|Nutritional Guidelines (per serving)|
|Servings: 6 Servings|
|Amount per serving|
|% Daily Value*|
|Total Fat 29g||37%|
|Saturated Fat 13g||63%|
|Total Carbohydrate 16g||6%|
|Dietary Fiber 2g||9%|
|*The % Daily Value (DV) tells you how much a nutrient in a food serving contributes to a daily diet. 2,000 calories a day is used for general nutrition advice.|
This easy pork tenderloin dish makes a delicious meal with the tasty mushroom sauce. Serve the pork with baked or mashed potatoes or rice.
A savory sour cream and dill sauce flavors the mushrooms and pork tenderloin medallions perfectly, and it's an easy dish to make in a skillet.

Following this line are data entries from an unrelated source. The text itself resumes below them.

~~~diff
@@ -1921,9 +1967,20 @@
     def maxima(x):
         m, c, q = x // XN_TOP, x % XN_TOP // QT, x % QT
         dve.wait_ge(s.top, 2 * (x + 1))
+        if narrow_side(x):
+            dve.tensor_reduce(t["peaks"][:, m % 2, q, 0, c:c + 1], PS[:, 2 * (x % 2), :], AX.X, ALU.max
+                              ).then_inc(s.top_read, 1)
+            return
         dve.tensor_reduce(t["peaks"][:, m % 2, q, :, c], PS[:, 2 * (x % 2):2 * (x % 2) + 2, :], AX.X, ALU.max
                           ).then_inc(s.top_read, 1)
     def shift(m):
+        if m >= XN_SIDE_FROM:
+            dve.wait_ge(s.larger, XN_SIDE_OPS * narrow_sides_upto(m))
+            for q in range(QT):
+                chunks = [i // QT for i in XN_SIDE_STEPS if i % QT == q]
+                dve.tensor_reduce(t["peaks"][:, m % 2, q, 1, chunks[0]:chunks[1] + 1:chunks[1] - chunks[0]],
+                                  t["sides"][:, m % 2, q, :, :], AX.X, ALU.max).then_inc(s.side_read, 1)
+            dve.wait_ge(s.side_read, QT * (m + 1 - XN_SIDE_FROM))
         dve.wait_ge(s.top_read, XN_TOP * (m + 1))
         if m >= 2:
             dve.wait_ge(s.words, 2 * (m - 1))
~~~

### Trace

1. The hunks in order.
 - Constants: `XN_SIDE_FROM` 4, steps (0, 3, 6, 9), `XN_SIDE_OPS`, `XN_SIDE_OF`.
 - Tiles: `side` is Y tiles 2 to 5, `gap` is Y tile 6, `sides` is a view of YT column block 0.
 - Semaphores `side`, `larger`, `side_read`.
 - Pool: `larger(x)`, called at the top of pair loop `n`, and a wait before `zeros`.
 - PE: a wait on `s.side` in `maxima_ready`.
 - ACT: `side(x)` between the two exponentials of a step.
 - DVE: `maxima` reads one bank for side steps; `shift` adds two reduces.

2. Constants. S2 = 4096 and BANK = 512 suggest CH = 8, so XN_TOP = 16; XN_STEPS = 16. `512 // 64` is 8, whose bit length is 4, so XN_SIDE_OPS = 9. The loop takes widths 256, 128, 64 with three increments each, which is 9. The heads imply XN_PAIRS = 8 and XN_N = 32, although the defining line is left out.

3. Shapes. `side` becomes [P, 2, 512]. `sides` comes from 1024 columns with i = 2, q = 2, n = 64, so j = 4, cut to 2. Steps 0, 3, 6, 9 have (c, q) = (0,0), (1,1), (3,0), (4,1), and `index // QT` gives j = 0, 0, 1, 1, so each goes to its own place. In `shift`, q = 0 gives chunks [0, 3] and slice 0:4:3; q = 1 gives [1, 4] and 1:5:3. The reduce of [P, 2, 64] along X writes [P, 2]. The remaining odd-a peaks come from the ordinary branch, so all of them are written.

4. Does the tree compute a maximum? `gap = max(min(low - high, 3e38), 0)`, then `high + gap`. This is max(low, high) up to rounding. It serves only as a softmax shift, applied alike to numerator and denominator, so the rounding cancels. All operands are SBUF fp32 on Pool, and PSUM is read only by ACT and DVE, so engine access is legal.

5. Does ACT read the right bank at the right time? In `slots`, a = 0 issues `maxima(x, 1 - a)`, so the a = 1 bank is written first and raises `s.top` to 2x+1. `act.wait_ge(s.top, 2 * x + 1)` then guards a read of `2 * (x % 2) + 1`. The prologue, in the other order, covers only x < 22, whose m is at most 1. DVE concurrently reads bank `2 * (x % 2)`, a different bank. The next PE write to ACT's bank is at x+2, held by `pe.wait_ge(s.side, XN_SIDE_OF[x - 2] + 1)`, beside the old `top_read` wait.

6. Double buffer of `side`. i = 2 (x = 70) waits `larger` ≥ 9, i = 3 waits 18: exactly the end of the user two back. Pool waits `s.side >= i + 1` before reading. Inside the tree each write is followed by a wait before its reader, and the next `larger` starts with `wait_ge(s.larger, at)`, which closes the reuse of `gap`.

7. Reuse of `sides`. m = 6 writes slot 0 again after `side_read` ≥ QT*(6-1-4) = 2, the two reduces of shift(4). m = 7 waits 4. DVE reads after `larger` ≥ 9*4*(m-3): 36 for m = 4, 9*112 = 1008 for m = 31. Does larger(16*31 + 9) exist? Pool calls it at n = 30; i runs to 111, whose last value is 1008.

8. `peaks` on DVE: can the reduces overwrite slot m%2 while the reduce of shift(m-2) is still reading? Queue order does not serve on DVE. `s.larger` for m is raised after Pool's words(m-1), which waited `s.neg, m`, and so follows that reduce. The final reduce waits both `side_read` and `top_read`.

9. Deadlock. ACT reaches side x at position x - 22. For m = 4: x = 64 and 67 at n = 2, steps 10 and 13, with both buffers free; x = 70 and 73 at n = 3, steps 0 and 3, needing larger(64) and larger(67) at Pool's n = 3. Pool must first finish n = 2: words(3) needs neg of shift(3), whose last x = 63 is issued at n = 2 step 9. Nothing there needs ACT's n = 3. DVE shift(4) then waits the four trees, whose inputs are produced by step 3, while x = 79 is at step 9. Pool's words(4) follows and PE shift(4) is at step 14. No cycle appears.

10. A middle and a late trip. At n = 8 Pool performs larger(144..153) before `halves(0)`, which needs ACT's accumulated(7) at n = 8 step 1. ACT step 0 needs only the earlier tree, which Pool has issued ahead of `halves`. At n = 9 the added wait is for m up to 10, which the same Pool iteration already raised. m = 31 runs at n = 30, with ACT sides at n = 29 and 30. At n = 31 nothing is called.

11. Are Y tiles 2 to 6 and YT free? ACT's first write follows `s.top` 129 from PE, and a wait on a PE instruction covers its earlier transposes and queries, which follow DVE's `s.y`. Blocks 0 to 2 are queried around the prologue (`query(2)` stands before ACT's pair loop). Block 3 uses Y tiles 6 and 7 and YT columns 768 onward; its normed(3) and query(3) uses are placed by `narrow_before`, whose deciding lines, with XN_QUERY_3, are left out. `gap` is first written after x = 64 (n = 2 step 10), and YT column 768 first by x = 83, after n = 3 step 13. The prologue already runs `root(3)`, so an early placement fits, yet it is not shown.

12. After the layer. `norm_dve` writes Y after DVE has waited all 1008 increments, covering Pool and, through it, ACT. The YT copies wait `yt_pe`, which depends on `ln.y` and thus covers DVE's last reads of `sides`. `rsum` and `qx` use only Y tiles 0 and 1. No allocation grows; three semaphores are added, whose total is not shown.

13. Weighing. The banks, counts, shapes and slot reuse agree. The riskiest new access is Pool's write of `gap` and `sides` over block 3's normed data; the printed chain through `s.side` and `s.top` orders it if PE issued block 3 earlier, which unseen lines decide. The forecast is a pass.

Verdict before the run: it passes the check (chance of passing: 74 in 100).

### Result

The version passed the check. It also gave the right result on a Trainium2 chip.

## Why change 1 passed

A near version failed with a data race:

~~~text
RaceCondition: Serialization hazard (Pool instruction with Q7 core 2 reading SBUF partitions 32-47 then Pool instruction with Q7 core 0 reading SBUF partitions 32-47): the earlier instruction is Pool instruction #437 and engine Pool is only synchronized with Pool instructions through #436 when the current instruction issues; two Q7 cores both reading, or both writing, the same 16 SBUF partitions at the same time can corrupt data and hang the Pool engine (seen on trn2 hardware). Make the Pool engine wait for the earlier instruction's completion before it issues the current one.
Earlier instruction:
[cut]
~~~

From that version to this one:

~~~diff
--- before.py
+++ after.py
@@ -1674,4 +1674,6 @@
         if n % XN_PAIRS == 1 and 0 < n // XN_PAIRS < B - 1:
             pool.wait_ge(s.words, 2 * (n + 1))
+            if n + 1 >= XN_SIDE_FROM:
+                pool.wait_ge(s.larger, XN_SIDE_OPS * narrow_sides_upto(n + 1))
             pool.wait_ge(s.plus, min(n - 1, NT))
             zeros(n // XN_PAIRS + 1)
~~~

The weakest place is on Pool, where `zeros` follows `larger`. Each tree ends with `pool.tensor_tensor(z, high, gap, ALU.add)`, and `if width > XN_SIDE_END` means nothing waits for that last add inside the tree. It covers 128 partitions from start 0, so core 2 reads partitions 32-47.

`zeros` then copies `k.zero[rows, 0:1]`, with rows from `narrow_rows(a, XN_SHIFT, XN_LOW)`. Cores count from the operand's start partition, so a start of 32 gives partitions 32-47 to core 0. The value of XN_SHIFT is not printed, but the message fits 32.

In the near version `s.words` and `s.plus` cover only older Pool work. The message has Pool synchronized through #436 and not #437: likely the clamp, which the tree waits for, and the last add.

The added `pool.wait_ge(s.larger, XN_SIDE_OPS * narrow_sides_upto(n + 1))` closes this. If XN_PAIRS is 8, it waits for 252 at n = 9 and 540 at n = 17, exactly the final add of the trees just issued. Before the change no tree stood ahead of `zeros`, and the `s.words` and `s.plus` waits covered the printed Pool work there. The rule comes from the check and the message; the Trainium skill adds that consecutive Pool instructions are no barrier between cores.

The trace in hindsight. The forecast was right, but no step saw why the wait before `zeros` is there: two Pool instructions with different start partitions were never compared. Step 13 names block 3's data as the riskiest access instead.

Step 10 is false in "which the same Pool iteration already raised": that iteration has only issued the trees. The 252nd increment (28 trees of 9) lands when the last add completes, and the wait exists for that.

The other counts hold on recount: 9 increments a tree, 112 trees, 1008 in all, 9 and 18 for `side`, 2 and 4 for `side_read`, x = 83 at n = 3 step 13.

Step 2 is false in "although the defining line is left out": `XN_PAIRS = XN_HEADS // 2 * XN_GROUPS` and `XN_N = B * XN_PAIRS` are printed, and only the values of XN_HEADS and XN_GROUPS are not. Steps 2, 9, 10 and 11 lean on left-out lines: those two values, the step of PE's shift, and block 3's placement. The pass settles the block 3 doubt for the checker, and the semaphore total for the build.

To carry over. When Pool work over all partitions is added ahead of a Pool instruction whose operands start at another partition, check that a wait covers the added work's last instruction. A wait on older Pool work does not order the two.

- 1 1/2 pounds pork tenderloin, sliced into 6 to 8 pieces
- 4 tablespoons butter
- 12 ounces sliced mushrooms
- 1/2 cup chopped onion
- Salt and freshly ground pepper, to taste
- 1/2 cup dry white wine
- 1 cup beef broth, low sodium or unsalted
- 1 tablespoon flour mixed with 2 tablespoons of water
- 1/2 cup sour cream
- 1 teaspoon chopped fresh dill, or 1/2 tsp dried
Flatten pork slices to about 1/2-inch thick using your hand, or gently pound with a meat mallet or the bottom of a cup. Pork tenderloin is very tender and flattens with just a small amount of pressure.
In a large skillet over medium heat, melt 2 tablespoons of butter and cook the mushrooms for 6 to 8 minutes, or until tender and golden brown. Transfer to a bowl with a slotted spoon and set aside. Pour off liquid which accumulated in the pan.
In the same pan over medium-high heat, melt the remaining 2 tablespoons of butter. Add the pork and cook for 3 or 4 minutes on each side or until browned. Add the onion and cook for 3 to 4 minutes, or until softened and light yellow. Sprinkle lightly with salt and pepper. Add the wine and half of the broth to the pan.
Cover; lower heat to medium-low and cook for 15 minutes, or until the meat is cooked through and tender. Transfer pork to a serving dish and keep warm.
Stir flour and water mixture into the skillet, blending with the pan juices. Over medium heat, stir in the remaining broth and cook, stirring, until the sauce is smooth and thickened. Taste and adjust seasoning.
Stir in sour cream and dill; add mushrooms and heat through, but do not let boil. Taste and adjust seasonings.
Serve the sauce over the pork medallions.